Press Release


FOR IMMEDIATE RELEASE

IRAN VIEW FROM HERE

Photos by: Kamran Ashtary & Tori Egherman
Text by: Kamran Ashtary and Tori Egherman with an afterward by Thomas Erdbrink
Design by: Kamran Ashtary
Published by: Ashtary Design & Deem Communications
Printed: Armenia 2007
ISBN: 978-99941-2-067-3

Contact:
Kamran Ashtary
kamran.ashtary (AT) gmail (DOT) com
Tori Egherman
tori.egherman (AT) gmail (DOT) com
For high-resolution images, for purchase information, for interviews, or for any other information about the book, contact Tori Egherman.

Download a pdf file of the complete press release with text and images (509 kb)

Everything that you can say about Iran is true.

Perhaps the biggest cliché about Iran is the truest: that it is a country of paradoxes, surprises, and contradictions. A man raises his fist into the air, shouts Down with America, and then welcomes an American into his house. A woman in a chador advocates for an end to Iran’s restrictions on women’s dress while the one in the tight jacket and barely-there scarf claims that she has no problems with the restrictions. Mullahs provide dating services and write Weblogs. A snowy day in north Tehran looks like a winter wonderland postcard.

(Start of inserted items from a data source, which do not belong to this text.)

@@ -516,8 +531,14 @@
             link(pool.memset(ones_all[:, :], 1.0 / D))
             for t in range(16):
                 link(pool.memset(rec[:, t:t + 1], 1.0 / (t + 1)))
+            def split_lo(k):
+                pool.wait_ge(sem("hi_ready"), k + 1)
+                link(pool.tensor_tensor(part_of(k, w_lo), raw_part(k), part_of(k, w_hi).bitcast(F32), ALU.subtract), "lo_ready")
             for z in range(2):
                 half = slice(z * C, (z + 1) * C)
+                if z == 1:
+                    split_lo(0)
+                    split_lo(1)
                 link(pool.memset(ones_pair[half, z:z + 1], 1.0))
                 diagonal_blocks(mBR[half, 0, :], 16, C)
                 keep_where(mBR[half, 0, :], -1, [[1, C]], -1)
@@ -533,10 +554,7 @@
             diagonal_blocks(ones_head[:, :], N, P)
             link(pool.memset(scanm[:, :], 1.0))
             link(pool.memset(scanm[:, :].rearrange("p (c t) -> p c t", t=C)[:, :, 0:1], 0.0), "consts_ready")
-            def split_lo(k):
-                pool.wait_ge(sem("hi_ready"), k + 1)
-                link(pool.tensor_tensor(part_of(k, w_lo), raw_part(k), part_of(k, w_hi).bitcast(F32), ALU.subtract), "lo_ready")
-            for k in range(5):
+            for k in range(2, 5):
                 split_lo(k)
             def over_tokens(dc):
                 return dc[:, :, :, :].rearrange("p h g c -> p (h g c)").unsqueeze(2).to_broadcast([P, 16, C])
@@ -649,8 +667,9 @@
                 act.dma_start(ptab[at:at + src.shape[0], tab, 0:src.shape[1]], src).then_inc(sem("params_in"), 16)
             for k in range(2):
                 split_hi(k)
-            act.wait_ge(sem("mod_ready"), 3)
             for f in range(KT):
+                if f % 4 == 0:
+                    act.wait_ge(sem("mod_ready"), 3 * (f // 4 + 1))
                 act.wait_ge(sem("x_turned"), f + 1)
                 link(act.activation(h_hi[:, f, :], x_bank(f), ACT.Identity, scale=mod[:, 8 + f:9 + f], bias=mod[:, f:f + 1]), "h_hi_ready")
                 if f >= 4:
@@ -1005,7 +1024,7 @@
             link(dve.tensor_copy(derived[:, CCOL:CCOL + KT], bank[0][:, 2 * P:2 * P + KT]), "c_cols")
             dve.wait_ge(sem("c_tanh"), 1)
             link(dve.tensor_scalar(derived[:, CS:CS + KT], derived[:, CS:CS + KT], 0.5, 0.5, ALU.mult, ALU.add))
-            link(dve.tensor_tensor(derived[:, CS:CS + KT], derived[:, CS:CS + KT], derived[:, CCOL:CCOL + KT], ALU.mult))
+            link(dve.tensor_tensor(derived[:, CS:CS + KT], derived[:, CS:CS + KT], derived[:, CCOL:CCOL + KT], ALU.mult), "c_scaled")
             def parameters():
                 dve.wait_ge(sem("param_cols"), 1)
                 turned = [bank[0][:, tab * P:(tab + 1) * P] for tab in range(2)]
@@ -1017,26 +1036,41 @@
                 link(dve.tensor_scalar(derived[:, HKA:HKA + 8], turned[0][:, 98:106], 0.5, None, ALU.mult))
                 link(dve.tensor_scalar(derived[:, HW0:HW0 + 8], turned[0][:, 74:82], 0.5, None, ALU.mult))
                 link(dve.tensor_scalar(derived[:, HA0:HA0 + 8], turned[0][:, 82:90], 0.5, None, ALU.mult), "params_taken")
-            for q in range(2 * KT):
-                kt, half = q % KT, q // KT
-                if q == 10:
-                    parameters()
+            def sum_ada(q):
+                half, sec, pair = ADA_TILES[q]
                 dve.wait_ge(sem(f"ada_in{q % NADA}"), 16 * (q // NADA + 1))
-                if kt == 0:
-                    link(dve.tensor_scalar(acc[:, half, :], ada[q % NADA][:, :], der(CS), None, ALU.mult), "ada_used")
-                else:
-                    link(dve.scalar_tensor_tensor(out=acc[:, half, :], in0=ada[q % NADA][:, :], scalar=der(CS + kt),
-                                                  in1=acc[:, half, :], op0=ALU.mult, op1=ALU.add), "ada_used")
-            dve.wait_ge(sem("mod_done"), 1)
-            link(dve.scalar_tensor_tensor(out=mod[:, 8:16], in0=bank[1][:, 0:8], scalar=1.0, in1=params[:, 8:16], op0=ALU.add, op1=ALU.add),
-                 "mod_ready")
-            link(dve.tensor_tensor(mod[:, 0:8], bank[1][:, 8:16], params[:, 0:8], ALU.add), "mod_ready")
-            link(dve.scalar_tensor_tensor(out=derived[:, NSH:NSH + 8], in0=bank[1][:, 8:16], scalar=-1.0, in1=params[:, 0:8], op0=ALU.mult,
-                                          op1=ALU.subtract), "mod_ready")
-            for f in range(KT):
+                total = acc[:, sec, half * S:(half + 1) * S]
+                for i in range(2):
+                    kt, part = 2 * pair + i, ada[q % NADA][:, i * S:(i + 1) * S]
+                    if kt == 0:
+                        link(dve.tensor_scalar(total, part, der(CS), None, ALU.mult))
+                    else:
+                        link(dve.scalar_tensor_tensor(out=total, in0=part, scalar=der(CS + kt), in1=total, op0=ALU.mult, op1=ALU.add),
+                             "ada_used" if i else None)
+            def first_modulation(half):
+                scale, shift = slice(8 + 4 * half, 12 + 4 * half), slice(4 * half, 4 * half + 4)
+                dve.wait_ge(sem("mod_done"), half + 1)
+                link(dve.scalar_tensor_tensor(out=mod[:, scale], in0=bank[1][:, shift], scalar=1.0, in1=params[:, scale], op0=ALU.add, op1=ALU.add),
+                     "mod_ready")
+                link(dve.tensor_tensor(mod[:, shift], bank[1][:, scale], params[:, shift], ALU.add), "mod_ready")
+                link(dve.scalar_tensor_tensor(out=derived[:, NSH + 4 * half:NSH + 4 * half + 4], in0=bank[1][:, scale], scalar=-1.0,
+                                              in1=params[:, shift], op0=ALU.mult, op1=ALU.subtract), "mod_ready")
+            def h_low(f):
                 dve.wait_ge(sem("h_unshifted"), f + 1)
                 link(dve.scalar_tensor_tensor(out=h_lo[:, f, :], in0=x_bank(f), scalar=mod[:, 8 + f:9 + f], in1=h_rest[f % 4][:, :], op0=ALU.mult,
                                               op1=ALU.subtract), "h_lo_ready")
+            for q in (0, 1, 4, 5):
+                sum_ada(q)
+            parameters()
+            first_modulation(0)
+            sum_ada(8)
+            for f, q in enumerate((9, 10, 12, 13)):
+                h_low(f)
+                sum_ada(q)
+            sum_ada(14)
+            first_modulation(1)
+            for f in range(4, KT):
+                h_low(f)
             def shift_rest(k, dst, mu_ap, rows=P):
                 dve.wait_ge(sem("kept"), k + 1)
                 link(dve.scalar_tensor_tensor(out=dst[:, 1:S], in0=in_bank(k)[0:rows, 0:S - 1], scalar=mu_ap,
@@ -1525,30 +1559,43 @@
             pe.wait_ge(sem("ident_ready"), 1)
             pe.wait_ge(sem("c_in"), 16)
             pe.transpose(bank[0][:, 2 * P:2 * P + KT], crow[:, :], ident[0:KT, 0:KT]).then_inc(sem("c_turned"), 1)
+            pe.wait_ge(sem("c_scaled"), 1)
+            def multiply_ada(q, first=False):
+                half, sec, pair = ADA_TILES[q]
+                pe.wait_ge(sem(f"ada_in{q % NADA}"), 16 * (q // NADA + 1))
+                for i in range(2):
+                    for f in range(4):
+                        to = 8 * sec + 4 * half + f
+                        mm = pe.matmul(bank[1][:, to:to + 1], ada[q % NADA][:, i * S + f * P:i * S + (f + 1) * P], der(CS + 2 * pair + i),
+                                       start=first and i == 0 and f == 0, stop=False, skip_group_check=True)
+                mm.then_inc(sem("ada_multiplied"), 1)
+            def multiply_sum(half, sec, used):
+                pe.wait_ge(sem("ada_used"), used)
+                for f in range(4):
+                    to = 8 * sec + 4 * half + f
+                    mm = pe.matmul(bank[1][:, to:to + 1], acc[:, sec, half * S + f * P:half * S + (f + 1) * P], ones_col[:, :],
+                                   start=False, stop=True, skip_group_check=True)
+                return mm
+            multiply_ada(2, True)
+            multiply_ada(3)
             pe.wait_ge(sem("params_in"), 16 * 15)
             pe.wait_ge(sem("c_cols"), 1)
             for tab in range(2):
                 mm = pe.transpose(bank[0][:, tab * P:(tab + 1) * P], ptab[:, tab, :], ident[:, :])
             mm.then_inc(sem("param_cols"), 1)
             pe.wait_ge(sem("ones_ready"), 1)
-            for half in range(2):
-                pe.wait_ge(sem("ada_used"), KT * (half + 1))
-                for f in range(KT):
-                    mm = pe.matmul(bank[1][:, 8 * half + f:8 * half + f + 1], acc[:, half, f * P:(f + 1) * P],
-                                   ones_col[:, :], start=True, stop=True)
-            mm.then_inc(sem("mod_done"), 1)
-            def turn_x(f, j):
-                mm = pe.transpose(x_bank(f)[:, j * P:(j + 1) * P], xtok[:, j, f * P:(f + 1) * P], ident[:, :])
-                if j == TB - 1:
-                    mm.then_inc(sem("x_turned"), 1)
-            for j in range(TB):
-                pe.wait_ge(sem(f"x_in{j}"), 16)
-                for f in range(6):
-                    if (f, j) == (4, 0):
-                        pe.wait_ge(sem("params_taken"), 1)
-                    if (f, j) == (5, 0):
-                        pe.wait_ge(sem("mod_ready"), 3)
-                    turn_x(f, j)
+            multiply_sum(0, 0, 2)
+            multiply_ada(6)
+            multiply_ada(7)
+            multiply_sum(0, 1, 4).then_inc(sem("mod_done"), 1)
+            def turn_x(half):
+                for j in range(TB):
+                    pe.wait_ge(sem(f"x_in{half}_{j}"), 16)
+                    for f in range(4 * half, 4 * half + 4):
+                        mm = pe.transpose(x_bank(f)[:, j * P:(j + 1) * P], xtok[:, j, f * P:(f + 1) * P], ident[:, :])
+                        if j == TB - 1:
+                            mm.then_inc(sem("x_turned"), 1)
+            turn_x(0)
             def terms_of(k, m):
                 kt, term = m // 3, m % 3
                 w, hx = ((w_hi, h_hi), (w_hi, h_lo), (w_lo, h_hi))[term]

Iran: View from Here features photographs taken over three years of living in Iran. It is a personal account that features images of Iran that not only include the snow-covered mountains and desert expanses that surround the county but also images that illustrate the culture of Iran: images of mourning and celebration, of day-to-day life, and of special events. The book captures an Iran that eludes the casual visitor and often escapes the notice of professional photographers.

Like many returning Iranians, Kamran returned to his home country when his mother fell ill – his first visit in the twenty two years since he had left. A few months later he made another visit, this time bringing his wife, Tori, along. What was meant as three-month tour became a three-year odyssey.

This book visually documents their last three plus years in Iran: the time when they called Tehran “home.”